Mistake 6 β€” Using Stack (legacy class)

// WRONG β€” Stack is synchronized, slow, legacy
Stack<Integer> st = new Stack<>();

// CORRECT β€” ArrayDeque is the Java-recommended modern stack
Deque<Integer> st = new ArrayDeque<>();
// push β†’ st.push(x)   peek β†’ st.peek()   pop β†’ st.pop()

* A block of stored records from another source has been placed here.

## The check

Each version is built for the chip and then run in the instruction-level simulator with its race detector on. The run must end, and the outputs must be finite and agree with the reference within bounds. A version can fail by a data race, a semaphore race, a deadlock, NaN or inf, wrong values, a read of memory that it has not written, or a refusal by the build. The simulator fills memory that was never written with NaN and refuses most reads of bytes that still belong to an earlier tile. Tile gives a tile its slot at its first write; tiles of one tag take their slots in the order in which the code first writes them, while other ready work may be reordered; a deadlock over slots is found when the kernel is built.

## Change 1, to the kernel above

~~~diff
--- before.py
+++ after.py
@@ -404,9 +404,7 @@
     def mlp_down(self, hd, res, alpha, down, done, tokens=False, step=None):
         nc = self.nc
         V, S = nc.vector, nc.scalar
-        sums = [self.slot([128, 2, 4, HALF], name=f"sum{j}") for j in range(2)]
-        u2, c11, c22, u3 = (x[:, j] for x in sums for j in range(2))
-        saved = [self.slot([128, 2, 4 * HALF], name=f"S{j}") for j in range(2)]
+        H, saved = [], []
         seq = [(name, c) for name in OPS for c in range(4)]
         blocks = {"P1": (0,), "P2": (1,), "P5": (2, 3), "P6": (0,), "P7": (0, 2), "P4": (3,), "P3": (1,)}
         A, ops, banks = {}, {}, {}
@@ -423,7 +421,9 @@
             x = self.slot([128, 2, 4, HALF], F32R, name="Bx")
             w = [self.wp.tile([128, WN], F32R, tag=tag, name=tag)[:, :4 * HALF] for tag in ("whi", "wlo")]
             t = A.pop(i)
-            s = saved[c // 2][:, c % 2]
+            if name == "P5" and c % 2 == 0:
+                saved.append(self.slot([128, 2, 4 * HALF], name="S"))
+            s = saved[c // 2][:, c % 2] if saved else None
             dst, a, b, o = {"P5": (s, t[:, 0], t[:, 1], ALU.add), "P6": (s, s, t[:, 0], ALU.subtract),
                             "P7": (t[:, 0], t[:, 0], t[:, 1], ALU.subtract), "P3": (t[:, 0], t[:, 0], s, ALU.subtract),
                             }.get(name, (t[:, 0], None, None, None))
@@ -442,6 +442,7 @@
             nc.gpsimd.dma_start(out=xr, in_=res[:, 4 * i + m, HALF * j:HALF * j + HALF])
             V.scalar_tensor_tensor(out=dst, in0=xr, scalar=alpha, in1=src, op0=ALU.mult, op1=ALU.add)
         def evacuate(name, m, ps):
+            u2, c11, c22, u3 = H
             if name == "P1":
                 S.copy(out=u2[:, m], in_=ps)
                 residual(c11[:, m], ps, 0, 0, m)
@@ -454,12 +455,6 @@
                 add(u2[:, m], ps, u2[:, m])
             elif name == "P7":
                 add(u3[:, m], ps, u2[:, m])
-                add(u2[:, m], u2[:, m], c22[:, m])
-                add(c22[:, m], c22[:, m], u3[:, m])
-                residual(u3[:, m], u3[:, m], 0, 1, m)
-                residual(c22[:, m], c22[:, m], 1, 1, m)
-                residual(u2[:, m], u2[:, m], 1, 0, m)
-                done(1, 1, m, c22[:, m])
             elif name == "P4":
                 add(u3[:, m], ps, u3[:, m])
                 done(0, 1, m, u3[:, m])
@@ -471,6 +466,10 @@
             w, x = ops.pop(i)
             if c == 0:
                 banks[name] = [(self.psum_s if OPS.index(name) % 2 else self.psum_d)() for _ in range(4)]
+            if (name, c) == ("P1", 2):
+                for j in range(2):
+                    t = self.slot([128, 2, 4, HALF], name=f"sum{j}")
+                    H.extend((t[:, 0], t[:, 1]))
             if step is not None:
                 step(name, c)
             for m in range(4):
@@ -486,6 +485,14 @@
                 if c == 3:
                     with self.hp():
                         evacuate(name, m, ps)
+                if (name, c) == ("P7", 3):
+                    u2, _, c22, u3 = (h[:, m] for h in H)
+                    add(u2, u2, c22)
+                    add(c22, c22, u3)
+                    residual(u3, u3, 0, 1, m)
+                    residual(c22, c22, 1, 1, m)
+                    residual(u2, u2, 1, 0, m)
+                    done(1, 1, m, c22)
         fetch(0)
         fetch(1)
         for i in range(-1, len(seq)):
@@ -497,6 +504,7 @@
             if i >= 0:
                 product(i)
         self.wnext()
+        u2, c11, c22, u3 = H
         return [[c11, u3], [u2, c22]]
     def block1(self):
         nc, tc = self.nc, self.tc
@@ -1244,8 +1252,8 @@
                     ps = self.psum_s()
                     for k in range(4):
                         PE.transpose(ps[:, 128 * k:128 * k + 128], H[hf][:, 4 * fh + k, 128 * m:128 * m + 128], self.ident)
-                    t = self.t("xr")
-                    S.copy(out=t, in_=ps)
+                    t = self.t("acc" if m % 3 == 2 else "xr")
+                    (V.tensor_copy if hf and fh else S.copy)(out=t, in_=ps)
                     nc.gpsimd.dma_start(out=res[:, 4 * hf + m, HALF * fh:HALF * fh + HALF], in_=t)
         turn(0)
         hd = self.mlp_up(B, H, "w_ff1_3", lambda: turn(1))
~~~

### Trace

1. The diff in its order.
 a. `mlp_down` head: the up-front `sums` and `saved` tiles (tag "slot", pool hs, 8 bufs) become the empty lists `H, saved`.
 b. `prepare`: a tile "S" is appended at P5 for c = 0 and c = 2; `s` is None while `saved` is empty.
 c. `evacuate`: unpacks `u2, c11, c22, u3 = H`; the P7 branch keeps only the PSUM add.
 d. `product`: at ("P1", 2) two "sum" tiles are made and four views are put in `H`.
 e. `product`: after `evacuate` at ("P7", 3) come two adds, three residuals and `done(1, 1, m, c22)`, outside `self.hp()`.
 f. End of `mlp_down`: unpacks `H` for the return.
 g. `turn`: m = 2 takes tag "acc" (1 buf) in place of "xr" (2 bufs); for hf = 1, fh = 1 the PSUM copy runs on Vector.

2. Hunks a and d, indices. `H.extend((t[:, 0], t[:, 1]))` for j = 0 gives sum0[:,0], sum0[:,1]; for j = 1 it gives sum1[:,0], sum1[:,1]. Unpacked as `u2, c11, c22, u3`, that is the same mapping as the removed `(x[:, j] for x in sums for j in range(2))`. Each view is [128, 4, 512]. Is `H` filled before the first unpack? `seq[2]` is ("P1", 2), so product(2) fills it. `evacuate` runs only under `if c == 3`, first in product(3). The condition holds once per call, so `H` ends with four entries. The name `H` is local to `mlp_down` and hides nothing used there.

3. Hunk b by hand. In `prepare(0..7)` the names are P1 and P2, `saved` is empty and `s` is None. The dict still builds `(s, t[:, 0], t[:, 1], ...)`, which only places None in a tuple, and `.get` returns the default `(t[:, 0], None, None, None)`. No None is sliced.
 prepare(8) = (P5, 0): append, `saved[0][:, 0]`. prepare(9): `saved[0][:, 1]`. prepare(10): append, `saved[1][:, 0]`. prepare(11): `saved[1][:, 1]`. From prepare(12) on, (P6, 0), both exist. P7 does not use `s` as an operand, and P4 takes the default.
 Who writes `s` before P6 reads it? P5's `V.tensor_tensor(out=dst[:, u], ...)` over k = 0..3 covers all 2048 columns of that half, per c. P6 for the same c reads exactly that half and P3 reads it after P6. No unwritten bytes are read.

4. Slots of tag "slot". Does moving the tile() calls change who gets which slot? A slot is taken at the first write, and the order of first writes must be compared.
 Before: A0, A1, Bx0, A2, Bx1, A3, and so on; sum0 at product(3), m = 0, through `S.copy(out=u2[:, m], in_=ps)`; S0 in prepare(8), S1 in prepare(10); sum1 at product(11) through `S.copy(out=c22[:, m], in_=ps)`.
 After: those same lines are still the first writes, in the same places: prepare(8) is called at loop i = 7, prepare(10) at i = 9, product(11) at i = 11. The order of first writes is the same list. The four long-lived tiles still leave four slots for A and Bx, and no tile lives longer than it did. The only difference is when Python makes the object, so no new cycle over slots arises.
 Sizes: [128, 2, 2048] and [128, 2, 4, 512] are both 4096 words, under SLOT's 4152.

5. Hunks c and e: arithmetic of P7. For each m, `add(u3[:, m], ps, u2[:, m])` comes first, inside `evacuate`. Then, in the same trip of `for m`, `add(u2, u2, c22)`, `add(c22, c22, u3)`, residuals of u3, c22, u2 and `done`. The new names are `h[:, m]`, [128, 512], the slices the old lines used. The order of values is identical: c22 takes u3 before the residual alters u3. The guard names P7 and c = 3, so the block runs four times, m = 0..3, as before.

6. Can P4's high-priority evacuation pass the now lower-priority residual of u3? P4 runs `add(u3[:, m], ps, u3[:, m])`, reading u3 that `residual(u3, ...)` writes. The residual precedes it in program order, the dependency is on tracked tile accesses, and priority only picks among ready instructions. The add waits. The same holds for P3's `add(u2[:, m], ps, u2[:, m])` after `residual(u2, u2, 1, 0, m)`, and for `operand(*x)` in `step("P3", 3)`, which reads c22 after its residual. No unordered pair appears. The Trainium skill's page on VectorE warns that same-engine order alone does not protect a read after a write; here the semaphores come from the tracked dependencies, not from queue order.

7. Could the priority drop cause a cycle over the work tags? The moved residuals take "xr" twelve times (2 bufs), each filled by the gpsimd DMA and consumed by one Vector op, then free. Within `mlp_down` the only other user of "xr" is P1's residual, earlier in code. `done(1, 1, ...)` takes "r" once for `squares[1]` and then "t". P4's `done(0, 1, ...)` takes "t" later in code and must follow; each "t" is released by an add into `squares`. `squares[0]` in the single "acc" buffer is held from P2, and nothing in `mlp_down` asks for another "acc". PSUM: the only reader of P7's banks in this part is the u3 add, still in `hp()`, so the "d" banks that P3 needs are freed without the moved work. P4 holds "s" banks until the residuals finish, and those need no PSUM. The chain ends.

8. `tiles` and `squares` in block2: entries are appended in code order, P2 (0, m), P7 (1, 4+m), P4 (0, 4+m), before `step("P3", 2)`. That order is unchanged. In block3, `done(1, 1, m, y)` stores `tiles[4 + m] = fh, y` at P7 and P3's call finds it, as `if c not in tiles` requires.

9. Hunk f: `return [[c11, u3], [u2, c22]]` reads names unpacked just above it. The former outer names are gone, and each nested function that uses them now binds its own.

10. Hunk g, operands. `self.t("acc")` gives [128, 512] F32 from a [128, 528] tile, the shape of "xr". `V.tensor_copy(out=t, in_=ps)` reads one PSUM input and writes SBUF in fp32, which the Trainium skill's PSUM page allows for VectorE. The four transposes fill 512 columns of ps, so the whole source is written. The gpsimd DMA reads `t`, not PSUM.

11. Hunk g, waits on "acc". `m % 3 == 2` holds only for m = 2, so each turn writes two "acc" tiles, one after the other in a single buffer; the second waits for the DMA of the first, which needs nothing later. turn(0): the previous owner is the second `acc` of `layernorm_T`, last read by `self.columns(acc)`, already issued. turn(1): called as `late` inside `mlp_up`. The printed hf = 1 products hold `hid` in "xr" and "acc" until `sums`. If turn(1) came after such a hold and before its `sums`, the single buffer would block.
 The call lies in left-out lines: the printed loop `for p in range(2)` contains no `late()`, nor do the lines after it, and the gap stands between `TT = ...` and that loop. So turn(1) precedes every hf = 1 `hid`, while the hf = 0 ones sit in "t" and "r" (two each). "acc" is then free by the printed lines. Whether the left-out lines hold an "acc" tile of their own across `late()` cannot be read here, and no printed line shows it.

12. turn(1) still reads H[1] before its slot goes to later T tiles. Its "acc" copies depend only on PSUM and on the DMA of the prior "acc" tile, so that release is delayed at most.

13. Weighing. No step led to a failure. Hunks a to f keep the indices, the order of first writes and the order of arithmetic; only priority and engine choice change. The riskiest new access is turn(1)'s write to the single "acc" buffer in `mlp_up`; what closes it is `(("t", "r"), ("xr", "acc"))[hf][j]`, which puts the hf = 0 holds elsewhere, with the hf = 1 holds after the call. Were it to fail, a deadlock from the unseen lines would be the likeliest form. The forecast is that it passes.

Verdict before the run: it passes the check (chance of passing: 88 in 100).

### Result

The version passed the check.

Mistake 7 β€” Forgetting to reverse when rebuilding from stack

// BUG β€” stack is LIFO, reading directly gives reversed result
StringBuilder sb = new StringBuilder();
while (!st.isEmpty()) sb.append((char) st.pop()[0]);
// sb is in reverse order!

// FIX β€” either reverse at end, or iterate list after Collections.reverse()
List<int[]> list = new ArrayList<>(st);
Collections.reverse(list);                    // reverse first
for (int[] pair : list) { ... append pair ... }

Mistake 8 β€” Forgetting to clear forward stack on browser visit

// BUG β€” old forward history persists after visiting a new page
public void visit(String url) {
    back.push(curr);
    curr = url;
    // forgot: forward.clear()  β†’ stale forward history!
}

// FIX
public void visit(String url) {
    back.push(curr); curr = url; forward.clear();   // always clear forward on new visit
}

9. Complexity summary

Problem / Variant Time Space Notes
All Monotonic Stack problems O(n) O(n) each element pushed/popped at most once
Largest Rectangle in Histogram O(n) O(n) sentinel forces all pops
Trapping Rain Water O(n) O(n) single pass with stack
Sum of Subarray Minimums O(n) O(n) contribution per element
k-Duplicate Removal O(n) O(n) single pass, each char processed once
Valid Parentheses O(n) O(n) single pass
Decode String O(n) O(n) n = output length (can be larger than input)
Evaluate RPN O(n) O(n) n = number of tokens
Basic Calculator II O(n) O(n) single pass with sign tracking
Min Stack O(1) per op O(n) augmented stack stores min alongside
Queue via Two Stacks O(1) amortized O(n) transfer is amortized O(1) per element
Browser History O(steps) per op O(n) bounded by history length
Max Frequency Stack O(log n) or O(1) O(n) depending on implementation

General rules:

  • All stack problems are O(n) time β€” each element enters and leaves the stack at most once.
  • Space is O(n) β€” worst case all elements are in the stack at once.
  • Exception: Decode String β€” output can be exponentially larger, but stack depth is O(n).
  • Min Stack, Queue via Two Stacks β€” amortized O(1) per operation.

Stack is the backbone of 5+ distinct problem families. Master the monotonic stack first β€” it covers histogram, rain water, NGE, stock span, and subarray minimums all with ONE template.